We want to find all permutations of a string of length n. Then, you are to search an array of fixed constant size, say 3000 and check if the string is in the array.
String arr[3000];
Because we will have !n permutations, we need to do !n searches.
Also, what difference does it make when you check 2 different strings against an element in the array versus just checking 1 string?
What is the time complexity?
My thoughts is that it will take at worst, log2(3000) to go through the array once.

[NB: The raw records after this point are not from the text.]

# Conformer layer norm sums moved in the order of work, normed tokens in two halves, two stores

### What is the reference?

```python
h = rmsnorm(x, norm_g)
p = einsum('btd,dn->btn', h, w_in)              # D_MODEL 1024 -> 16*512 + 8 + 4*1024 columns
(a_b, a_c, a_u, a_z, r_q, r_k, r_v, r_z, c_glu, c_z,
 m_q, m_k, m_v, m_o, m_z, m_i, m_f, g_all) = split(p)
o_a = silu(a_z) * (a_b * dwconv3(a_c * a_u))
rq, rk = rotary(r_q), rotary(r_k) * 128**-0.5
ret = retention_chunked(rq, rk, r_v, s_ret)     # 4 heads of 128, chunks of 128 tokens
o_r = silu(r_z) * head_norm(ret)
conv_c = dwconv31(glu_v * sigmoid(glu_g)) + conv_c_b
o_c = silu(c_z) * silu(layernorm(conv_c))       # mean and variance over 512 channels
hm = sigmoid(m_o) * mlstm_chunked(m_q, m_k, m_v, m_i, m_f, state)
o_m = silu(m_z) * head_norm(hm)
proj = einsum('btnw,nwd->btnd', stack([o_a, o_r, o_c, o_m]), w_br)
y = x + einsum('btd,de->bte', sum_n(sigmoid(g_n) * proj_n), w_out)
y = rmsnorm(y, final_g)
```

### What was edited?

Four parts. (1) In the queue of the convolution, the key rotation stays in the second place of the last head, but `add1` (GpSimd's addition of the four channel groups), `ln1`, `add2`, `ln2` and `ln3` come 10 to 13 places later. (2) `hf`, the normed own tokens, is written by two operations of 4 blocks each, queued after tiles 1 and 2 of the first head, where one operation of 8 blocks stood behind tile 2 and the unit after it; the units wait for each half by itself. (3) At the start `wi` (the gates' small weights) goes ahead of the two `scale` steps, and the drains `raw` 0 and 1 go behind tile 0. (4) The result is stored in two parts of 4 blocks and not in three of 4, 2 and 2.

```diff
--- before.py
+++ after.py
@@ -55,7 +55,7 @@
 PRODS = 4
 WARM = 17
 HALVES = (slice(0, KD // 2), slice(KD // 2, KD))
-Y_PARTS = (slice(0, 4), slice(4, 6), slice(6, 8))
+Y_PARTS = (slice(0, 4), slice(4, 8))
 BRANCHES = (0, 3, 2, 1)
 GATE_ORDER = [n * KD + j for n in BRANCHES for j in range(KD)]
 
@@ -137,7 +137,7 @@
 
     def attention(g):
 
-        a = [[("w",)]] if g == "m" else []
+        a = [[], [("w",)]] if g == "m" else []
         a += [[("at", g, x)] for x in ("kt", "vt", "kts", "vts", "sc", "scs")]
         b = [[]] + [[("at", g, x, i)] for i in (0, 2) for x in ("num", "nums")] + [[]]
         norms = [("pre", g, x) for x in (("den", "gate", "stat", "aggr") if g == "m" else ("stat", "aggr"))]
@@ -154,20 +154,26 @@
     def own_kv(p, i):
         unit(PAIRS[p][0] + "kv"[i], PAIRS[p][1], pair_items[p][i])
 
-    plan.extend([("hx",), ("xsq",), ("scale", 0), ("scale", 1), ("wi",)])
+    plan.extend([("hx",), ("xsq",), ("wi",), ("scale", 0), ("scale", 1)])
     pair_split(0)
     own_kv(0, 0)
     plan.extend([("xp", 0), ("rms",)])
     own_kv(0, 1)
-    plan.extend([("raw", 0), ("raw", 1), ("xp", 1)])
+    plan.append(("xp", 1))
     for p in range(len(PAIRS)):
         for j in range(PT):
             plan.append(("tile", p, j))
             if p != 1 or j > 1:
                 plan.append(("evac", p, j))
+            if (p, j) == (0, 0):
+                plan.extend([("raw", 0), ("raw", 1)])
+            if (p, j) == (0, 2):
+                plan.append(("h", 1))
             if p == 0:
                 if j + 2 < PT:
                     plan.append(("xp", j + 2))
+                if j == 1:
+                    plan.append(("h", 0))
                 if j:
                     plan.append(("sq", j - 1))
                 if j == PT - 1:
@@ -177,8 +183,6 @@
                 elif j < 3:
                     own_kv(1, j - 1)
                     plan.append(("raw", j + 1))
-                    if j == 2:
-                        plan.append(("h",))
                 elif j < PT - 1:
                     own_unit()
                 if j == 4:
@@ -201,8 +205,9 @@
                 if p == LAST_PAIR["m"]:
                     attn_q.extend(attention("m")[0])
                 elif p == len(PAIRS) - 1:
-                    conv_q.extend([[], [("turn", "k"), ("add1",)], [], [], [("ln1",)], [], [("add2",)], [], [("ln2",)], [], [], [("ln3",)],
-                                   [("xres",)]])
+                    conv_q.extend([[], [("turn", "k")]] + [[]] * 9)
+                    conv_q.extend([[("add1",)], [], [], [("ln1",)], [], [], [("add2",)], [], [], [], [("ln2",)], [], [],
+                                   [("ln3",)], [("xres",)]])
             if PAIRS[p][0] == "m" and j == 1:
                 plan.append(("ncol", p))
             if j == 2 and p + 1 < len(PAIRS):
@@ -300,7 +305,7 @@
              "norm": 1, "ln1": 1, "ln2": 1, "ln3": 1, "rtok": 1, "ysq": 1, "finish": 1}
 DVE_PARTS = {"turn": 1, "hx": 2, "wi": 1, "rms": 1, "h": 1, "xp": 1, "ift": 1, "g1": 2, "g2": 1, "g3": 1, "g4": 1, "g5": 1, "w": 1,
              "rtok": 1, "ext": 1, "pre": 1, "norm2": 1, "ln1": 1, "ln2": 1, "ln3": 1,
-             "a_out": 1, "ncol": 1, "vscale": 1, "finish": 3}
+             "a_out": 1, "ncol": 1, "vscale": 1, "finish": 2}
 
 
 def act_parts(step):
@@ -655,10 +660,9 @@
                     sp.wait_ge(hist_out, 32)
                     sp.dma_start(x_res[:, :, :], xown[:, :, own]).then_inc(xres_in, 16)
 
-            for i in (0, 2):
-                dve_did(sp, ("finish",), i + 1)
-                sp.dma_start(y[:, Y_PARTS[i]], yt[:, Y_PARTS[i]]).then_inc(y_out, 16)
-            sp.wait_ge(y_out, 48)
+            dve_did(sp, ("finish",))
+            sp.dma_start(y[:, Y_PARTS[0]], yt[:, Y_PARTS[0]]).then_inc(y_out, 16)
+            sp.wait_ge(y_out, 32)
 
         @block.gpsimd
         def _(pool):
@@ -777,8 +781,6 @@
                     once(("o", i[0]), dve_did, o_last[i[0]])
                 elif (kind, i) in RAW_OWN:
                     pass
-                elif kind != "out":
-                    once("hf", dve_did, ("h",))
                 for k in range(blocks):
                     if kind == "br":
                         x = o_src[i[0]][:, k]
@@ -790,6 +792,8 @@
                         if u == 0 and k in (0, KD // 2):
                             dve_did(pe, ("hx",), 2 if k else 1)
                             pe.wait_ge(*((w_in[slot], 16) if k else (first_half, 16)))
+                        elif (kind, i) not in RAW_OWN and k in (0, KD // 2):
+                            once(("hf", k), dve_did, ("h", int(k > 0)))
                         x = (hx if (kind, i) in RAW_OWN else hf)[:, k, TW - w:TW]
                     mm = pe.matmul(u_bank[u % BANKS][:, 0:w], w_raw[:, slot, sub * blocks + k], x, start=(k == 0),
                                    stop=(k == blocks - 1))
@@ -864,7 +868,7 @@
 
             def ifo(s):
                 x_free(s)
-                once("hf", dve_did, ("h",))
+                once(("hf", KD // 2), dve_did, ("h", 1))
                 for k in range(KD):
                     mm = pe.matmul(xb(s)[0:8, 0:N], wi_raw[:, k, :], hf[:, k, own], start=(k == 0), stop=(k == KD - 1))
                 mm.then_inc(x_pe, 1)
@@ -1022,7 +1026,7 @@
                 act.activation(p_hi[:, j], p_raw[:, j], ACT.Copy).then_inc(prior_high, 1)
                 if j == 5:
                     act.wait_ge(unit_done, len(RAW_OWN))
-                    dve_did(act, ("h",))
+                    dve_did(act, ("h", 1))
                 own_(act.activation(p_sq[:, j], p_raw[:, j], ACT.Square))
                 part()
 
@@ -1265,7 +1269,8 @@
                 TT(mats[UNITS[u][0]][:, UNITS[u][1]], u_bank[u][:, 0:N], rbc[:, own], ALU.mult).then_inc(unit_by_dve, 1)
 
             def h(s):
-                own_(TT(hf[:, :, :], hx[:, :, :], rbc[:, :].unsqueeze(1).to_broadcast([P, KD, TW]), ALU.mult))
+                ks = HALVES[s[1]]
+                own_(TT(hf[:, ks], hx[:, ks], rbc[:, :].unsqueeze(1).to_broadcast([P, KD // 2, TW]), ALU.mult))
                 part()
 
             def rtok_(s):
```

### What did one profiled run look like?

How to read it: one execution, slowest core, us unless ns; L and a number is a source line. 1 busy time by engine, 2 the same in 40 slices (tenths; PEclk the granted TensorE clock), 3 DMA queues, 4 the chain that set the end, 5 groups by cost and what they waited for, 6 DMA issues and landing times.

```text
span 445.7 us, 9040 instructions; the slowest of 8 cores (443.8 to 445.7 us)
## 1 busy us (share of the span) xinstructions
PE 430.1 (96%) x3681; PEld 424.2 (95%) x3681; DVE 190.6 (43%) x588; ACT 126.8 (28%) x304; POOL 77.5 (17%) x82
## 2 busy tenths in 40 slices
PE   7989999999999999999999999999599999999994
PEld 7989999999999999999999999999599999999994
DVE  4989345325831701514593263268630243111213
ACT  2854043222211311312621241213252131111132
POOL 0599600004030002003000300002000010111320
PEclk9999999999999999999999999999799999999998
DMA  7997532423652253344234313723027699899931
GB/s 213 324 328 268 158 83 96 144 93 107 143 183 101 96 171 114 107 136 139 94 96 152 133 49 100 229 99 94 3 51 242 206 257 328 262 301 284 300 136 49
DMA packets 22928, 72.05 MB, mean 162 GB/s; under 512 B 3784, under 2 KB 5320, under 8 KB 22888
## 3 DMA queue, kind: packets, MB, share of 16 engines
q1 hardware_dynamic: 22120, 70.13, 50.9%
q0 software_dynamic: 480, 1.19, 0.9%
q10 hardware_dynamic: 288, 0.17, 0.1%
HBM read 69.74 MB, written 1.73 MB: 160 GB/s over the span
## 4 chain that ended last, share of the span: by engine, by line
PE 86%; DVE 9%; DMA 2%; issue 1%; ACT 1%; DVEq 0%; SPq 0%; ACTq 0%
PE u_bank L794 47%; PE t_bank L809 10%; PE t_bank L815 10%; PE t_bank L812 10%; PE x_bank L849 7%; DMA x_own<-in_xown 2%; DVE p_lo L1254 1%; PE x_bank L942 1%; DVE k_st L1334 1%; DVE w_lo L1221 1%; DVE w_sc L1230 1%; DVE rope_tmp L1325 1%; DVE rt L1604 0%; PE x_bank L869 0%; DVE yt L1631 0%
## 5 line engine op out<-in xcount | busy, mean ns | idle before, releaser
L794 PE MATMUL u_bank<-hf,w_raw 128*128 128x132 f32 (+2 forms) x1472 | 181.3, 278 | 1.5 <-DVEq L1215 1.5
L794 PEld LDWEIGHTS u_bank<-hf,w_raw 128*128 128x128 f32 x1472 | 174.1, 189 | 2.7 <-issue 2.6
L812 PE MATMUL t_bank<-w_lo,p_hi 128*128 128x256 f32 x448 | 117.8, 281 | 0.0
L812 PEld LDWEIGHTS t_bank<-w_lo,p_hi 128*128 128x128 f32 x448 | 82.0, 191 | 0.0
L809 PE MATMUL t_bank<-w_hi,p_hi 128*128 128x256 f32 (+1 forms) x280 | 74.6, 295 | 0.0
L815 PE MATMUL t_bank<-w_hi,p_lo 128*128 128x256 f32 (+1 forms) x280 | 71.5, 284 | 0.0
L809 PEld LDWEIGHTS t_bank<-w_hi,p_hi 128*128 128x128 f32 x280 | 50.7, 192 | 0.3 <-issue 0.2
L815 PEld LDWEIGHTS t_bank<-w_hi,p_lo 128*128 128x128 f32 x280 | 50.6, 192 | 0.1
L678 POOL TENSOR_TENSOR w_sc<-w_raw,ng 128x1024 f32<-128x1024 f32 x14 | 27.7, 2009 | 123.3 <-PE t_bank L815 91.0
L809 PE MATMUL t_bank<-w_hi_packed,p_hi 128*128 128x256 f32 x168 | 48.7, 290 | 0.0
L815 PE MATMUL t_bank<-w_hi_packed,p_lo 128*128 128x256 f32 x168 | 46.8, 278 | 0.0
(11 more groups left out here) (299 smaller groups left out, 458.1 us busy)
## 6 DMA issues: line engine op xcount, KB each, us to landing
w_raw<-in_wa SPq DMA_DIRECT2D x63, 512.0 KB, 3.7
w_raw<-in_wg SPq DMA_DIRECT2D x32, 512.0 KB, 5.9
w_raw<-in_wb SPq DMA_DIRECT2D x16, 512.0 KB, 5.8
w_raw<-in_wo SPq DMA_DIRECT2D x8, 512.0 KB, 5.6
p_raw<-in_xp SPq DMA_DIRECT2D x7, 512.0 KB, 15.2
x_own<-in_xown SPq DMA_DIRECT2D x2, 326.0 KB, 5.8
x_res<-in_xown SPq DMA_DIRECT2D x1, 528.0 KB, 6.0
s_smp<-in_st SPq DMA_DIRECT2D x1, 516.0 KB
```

Time complexity of that is O(log2(3000)) which is O(1).
Now, you need to go through this array !n times so time complexity is O(!n).
So the binary search reducing the number of searches required should not be the focus when analyzing the time complexity of this algorithm.
My question is, binary search does reduce the number of searches and if you are gonna go through it n! times, shouldn't this be a significant difference?
Any insight to better my understanding is appreciated.
Big O complexity analysis only deals with quantities that are subject to change, by definition. That you get vacuous answers when all your quantities are constant is expected.
The constant factors are relevant when comparing two algorithms of equal Big-O, so your change from 3000 -> log2(3000) is a factor of about 200.
Thus you use the binary search because you are doing more than Big-O analysis. You have also estimated the constant factors, and see an easy 200x speedup
But equally you can have multiple terms in your complexity. You might say:
n be the input string lengthm be the size of arrO( n * n! * log(m) ) (n for the string equality, n! for the permutations, log(m) for the binary searching)It also rather depends on a model of cost. Usually this maps back to some abstract machine, e.g. we assume that operations have a certain cost. E.g. You might compare sorting algorithms by just the count of comparisons, or by just the count of swaps, or by the counts of both comparisons and swaps.